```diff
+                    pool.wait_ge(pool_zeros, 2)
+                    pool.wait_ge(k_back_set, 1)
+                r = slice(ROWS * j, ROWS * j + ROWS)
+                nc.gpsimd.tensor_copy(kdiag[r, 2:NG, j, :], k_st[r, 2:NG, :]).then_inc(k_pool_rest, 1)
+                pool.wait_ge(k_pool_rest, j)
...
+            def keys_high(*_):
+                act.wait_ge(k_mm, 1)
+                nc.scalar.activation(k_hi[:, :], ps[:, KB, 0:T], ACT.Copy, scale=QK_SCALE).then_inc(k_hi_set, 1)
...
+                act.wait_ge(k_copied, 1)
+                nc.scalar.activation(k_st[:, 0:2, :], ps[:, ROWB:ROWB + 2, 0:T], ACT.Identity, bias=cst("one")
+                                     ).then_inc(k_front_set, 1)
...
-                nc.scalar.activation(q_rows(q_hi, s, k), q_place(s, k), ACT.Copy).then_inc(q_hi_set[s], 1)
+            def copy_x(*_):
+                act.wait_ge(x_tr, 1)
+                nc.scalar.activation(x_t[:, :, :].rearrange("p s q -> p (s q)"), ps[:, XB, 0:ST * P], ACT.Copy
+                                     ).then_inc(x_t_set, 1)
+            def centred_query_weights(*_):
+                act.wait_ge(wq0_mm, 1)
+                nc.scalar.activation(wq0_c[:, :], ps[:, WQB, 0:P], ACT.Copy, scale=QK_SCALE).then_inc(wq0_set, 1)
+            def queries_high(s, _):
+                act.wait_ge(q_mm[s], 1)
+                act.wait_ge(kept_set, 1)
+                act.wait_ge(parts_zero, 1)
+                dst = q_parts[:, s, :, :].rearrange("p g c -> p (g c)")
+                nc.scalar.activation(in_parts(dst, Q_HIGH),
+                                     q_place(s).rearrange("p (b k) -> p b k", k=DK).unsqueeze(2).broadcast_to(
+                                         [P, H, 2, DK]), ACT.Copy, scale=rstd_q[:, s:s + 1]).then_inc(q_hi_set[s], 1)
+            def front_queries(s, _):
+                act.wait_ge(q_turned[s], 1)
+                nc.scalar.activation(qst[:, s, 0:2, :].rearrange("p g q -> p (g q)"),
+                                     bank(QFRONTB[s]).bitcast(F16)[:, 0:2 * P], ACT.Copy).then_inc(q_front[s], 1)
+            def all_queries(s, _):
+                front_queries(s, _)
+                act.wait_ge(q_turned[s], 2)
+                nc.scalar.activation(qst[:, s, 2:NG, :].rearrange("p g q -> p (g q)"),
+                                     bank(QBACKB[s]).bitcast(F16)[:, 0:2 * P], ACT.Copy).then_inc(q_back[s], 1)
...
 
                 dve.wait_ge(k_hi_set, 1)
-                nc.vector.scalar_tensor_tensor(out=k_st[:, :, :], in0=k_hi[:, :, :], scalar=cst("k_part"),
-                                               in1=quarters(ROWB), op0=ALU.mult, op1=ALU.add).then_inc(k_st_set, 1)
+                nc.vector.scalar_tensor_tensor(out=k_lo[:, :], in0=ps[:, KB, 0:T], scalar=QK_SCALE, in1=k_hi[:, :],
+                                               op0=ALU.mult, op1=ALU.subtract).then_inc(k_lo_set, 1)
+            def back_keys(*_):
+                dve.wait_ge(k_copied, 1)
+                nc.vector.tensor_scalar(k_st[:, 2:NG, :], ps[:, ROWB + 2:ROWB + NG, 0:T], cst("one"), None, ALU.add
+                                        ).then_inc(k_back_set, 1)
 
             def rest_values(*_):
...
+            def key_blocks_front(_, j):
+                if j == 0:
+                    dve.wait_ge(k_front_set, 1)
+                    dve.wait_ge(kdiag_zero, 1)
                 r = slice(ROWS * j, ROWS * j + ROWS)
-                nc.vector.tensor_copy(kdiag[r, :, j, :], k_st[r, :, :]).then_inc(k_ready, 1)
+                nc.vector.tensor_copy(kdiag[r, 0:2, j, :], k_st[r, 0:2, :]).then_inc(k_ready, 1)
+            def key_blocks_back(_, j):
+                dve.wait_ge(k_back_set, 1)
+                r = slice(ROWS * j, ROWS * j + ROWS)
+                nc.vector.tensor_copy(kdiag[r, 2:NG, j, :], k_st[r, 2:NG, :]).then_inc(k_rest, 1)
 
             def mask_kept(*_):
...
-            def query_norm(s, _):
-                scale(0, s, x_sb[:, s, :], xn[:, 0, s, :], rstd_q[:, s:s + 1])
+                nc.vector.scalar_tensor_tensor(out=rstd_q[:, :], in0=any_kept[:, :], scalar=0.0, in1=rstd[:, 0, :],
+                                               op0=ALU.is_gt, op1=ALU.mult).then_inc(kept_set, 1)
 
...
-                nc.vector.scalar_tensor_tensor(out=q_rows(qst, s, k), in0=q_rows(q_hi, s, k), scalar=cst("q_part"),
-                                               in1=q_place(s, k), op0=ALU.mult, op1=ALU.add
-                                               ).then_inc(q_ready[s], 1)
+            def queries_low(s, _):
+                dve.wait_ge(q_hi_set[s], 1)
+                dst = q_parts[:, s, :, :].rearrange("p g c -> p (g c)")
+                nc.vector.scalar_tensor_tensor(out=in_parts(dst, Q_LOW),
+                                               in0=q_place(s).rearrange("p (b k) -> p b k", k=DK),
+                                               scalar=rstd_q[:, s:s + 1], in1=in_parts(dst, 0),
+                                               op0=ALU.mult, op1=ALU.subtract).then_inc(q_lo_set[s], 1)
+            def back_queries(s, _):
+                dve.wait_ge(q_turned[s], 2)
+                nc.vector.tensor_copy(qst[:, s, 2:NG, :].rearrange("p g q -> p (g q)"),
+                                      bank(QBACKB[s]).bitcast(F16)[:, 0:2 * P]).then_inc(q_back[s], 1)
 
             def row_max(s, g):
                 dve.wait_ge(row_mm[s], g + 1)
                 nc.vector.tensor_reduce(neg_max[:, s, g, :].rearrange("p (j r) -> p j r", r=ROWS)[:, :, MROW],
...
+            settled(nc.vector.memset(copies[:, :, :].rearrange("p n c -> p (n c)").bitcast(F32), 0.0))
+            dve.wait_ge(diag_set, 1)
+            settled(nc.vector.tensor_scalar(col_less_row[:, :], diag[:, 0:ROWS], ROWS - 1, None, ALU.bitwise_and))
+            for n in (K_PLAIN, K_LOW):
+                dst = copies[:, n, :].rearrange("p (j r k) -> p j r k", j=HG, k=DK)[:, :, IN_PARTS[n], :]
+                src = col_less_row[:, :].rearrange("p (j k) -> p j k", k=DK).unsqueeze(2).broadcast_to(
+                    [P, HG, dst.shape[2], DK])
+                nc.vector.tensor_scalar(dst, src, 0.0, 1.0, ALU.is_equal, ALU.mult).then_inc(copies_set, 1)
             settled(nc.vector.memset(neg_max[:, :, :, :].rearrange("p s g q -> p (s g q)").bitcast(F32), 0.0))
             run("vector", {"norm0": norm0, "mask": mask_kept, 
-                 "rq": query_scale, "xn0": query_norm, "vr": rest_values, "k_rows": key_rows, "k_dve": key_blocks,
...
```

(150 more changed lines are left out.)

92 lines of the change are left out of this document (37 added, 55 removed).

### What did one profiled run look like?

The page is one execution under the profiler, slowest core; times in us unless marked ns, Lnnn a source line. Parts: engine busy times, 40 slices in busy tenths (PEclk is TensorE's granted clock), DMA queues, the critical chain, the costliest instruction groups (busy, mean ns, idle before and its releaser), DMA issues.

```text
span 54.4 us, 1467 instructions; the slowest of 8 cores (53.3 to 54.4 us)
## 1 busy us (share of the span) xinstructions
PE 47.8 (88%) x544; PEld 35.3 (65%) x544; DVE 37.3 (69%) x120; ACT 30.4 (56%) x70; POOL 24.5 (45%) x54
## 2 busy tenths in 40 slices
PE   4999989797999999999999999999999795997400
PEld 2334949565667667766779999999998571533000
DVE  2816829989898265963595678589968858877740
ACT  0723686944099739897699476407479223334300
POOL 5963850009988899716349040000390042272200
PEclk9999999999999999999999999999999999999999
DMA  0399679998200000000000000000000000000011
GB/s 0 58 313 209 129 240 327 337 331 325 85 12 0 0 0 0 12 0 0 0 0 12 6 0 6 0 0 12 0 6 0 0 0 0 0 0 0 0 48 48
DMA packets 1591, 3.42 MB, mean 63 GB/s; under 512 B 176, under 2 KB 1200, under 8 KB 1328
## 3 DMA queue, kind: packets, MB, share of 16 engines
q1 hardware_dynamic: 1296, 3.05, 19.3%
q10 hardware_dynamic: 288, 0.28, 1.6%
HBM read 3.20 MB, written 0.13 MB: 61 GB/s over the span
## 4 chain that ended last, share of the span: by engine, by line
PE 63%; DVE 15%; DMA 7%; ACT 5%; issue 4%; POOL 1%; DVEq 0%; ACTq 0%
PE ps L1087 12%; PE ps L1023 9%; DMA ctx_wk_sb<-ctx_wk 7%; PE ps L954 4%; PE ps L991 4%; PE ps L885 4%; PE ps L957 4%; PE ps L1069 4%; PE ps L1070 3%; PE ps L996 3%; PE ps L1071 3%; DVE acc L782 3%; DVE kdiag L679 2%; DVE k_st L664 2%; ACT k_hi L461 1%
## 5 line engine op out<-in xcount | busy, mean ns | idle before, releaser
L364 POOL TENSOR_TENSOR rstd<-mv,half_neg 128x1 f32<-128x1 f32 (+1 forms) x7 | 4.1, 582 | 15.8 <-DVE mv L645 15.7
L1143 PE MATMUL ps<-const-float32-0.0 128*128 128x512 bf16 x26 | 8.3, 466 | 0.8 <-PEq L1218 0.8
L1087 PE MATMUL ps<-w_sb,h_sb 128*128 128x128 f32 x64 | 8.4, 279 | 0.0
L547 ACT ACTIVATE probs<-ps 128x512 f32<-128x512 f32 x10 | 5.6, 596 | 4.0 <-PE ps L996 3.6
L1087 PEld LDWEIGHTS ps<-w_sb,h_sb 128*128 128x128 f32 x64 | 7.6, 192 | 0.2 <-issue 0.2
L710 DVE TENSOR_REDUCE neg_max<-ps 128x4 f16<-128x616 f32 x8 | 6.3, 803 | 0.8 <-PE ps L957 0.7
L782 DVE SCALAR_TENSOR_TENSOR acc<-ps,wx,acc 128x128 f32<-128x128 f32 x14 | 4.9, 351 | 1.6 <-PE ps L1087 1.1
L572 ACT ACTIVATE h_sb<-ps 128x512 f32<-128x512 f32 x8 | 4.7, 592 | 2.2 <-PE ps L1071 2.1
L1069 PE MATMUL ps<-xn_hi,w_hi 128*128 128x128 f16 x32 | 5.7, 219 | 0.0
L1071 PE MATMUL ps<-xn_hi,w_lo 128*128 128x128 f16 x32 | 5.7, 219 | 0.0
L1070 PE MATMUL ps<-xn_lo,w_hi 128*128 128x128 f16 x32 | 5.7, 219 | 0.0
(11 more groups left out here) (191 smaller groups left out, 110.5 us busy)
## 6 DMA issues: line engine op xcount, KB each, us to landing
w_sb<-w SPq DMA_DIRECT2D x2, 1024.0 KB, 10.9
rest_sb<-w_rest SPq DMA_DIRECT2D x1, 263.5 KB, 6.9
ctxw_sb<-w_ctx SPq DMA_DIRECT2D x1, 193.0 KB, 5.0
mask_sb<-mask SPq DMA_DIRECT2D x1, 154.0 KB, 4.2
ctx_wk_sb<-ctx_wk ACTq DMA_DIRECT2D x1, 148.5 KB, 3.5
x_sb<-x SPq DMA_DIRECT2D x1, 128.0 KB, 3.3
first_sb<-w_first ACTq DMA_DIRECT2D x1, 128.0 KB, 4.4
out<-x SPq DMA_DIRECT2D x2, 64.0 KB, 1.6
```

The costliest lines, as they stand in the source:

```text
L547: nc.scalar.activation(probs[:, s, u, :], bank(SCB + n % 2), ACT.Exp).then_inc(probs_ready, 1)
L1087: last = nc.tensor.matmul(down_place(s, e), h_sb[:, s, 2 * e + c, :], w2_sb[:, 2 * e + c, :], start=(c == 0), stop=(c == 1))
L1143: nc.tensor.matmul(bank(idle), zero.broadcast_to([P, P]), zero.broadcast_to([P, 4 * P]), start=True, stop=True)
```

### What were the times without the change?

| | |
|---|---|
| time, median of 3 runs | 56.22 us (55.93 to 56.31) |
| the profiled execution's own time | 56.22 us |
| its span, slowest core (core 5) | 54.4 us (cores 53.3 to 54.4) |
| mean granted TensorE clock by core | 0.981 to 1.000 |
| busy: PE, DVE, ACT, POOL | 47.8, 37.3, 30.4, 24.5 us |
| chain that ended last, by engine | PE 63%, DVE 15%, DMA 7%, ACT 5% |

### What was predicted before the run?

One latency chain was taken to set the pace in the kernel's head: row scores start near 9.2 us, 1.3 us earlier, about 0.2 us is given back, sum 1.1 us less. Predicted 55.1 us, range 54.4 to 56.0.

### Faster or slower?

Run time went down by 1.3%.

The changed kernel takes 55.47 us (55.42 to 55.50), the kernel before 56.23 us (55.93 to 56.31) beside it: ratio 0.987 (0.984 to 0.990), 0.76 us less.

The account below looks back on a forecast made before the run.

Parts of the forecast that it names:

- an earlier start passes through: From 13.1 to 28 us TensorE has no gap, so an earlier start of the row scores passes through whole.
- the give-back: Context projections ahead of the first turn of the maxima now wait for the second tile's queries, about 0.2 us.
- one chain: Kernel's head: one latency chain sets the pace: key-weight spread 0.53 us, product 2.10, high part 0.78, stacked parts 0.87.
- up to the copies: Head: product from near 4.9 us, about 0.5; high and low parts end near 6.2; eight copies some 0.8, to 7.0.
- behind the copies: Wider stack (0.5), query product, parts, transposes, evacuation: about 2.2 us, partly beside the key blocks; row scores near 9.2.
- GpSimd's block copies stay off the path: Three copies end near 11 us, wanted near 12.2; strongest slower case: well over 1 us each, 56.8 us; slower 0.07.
+++
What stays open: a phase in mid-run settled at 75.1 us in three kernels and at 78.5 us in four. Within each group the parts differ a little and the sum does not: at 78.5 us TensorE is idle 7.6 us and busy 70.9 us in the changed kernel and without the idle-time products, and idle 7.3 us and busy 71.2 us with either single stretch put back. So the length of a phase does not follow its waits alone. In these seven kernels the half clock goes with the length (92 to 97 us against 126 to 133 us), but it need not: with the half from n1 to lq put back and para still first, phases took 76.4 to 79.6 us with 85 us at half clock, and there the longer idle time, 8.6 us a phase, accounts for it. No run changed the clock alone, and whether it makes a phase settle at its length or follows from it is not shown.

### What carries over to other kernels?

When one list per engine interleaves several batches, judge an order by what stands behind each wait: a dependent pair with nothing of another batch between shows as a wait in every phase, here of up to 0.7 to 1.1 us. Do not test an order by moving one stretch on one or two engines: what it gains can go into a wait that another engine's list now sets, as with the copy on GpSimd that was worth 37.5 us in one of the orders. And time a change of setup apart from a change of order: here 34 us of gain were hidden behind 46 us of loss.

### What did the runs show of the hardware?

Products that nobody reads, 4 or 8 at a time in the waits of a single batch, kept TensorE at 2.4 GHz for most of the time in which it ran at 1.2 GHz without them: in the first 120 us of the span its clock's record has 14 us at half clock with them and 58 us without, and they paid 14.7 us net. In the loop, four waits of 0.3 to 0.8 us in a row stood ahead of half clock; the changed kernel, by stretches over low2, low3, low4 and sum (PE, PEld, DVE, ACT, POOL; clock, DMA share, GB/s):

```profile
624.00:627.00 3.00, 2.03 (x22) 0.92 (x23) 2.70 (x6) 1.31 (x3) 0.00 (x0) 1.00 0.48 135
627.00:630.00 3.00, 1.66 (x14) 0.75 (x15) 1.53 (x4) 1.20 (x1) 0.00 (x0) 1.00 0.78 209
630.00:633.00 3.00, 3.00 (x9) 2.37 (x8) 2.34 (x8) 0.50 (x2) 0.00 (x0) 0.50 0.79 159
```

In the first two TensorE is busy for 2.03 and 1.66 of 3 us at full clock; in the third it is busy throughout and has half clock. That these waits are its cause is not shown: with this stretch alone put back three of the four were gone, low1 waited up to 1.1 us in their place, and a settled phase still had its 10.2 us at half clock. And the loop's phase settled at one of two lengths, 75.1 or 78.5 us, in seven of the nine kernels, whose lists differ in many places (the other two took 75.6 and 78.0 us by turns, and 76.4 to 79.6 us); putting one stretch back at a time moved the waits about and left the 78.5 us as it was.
+++
Using the material above, state how many lines carry the word "packets", giving the number alone.

2